If you have instead decided that the batch itself is wrong, or does not need synchronized, or you wish to remove a
particular data change from a batch, you do have the option of changing the data associated with the batch directly.
WARNING: Be cautious when using the following two approaches to resolve synchronization issues. By far, the
best approach to solving a synchronization error is to resolve what is truly causing the
error at the destination database. Skipping a batch or removing a data id as discussed below should be your
solution of last resort, since doing so results in differences between the source and destination databases.
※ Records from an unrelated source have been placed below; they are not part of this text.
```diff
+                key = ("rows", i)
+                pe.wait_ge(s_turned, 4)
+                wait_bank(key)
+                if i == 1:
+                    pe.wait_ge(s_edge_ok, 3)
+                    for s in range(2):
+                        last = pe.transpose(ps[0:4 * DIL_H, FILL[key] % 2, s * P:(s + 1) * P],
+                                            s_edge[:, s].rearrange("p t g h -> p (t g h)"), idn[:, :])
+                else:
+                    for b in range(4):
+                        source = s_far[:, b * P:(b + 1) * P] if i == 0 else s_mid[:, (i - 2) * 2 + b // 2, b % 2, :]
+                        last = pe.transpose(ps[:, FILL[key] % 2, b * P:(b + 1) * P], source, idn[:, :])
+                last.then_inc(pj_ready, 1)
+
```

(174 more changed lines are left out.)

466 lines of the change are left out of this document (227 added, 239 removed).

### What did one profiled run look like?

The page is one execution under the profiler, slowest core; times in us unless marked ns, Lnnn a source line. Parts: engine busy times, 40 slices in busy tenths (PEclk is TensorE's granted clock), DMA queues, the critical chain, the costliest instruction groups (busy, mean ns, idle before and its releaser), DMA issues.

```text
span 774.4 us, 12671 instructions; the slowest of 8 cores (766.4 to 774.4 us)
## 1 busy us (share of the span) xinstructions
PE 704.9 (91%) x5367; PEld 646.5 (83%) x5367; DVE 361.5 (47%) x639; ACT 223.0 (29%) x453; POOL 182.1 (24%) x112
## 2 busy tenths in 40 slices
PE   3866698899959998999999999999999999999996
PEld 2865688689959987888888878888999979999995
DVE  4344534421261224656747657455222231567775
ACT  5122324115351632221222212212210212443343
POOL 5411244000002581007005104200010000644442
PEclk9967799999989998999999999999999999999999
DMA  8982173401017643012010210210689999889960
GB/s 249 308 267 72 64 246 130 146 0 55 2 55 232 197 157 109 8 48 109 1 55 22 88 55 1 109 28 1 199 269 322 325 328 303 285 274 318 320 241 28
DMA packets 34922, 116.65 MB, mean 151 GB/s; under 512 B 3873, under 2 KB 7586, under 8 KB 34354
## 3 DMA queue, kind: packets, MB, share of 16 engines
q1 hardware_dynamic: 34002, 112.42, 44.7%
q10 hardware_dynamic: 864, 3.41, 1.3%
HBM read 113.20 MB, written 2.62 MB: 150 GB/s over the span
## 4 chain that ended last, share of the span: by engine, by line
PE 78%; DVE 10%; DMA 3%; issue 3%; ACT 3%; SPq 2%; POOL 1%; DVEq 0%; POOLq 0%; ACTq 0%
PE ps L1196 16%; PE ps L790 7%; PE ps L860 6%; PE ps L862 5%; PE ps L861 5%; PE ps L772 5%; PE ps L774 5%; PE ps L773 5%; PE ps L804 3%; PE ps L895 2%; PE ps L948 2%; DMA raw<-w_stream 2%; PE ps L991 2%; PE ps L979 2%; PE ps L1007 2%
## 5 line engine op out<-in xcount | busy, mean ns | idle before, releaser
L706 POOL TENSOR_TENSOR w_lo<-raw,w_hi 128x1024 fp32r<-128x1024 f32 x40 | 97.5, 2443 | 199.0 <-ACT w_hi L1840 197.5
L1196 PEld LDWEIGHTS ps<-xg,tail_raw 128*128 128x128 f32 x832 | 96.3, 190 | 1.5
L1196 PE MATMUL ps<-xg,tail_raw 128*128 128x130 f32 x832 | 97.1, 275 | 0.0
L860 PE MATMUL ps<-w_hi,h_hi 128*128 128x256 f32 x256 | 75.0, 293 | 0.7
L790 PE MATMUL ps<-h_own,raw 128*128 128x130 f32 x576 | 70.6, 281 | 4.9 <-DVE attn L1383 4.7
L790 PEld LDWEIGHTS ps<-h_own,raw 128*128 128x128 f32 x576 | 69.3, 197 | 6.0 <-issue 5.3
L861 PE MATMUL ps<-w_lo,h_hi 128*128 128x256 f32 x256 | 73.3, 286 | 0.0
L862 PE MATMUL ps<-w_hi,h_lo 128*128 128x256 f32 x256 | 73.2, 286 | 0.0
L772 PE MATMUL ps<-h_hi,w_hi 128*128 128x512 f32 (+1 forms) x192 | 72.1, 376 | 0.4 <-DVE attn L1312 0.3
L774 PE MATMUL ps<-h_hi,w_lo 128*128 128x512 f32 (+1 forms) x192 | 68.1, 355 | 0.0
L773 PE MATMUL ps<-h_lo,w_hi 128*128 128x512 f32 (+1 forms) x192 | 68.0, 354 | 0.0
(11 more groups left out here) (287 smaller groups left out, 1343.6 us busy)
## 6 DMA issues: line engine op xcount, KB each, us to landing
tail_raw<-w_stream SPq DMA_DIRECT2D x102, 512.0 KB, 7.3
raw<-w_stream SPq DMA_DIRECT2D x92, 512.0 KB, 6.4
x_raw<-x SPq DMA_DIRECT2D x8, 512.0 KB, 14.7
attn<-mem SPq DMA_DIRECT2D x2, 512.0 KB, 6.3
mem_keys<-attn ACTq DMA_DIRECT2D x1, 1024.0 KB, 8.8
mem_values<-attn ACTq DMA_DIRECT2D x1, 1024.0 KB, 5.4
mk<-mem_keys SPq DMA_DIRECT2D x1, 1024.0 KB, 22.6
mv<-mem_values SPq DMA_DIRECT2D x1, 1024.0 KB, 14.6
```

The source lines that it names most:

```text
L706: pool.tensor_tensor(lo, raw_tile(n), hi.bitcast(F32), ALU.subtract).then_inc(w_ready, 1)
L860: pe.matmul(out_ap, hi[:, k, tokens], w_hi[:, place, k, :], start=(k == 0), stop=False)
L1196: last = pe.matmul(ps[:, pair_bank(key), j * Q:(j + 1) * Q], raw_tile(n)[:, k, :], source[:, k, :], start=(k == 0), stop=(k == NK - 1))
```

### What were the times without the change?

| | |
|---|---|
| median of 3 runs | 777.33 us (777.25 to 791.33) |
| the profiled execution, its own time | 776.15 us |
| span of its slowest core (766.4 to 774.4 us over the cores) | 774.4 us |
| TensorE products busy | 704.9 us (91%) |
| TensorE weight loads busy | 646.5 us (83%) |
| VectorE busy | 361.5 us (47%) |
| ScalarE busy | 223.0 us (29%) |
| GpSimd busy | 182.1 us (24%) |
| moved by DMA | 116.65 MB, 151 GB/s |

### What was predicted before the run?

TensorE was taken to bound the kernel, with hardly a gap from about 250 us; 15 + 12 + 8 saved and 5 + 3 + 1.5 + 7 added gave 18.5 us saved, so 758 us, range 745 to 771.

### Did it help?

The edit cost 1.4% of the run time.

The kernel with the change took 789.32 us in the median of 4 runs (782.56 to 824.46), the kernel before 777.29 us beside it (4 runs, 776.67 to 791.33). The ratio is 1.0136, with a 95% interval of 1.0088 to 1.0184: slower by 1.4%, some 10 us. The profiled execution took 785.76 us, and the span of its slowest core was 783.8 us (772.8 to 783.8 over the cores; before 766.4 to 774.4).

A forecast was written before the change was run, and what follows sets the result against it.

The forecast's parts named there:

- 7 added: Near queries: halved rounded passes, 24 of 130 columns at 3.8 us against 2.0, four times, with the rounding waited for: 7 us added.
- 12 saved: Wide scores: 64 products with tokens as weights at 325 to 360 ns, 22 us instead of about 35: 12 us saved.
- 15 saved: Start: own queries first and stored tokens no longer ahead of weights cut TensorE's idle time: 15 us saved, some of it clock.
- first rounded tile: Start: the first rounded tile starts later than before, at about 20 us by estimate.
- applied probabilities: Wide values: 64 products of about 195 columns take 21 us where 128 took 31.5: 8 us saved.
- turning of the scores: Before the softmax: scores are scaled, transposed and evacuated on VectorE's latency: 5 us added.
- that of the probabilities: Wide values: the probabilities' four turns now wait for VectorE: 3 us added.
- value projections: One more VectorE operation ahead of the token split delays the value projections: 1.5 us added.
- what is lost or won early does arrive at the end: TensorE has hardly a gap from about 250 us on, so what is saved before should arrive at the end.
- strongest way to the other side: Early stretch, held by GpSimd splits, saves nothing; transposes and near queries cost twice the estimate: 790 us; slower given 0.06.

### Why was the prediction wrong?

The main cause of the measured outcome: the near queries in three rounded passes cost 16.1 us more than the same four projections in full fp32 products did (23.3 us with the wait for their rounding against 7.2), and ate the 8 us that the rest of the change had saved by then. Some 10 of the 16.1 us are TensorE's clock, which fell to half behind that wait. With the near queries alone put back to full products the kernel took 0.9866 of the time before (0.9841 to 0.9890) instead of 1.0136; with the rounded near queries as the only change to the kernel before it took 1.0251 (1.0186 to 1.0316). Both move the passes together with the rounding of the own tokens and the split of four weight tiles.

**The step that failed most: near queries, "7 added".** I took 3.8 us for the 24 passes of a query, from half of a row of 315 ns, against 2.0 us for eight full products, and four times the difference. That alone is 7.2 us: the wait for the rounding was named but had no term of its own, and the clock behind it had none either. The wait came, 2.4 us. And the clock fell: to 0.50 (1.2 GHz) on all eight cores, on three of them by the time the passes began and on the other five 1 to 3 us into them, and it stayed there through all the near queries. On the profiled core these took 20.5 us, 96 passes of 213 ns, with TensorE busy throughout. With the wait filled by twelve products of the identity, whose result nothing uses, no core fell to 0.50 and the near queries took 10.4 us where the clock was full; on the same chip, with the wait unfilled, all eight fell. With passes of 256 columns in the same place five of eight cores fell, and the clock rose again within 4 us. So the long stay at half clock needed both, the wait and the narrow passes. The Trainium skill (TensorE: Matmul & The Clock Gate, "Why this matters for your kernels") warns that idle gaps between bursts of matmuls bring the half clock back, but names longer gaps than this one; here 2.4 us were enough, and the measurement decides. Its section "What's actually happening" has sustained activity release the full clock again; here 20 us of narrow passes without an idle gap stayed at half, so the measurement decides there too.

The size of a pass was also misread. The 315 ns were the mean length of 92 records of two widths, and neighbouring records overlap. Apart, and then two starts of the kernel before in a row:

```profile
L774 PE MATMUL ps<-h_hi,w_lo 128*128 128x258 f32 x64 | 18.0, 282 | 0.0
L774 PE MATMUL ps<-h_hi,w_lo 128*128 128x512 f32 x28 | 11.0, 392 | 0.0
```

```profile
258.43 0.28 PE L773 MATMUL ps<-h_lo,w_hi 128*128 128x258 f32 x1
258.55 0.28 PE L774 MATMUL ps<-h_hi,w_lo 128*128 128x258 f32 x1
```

Now that you've read the warning, if you _still_ want to change the batch
data itself, you do have several options, including:
ifndef::pro[]
* Causing SymmetricDS to skip the batch completely. This is accomplished by setting the
batch's status to 'IG' (ignore), as in:
+
[source, sql]
----
update sym_outgoing_batch set status='IG' where batch_id='XXXXXX'
----
+
where XXXXXX is the failing batch. On the next pull or push, SymmetricDS will skip this batch since
it now thinks the batch has already been synchronized. Note that you can still distinguish between successful
batches and ones that you've artificially marked as 'OK', since the `error_flag` column on
the failed batch will still be set to '1' (in error).
endif::pro[]
ifdef::pro[]
* Causing SymmetricDS to skip the batch completely can be accomplished from the user interface. Select the batch that should be
ignored. Click *Change* and select *Ignore Batch*.
+
image::images/manage/manage-outgoing-batches-error-ignore.png[]
endif::pro[]
* Removing the failing data id from the batch by deleting the corresponding row in <<DATA_EVENT>>.
Eliminating the data id from the list of data ids in the batch will cause future synchronization attempts
of the batch to no longer include that particular data change as part of the batch. For example:
+
[source, sql]
delete from sym_data_event where batch_id='XXXXXX' and data_id='YYYYYY'
where XXXXXX is the failing batch and YYYYYY is the data id to longer be included in the batch.
+
After modifying the batch you will have to clear the <<Staging Area>> manually or wait for the staged version of the batch to timeout and clear itself.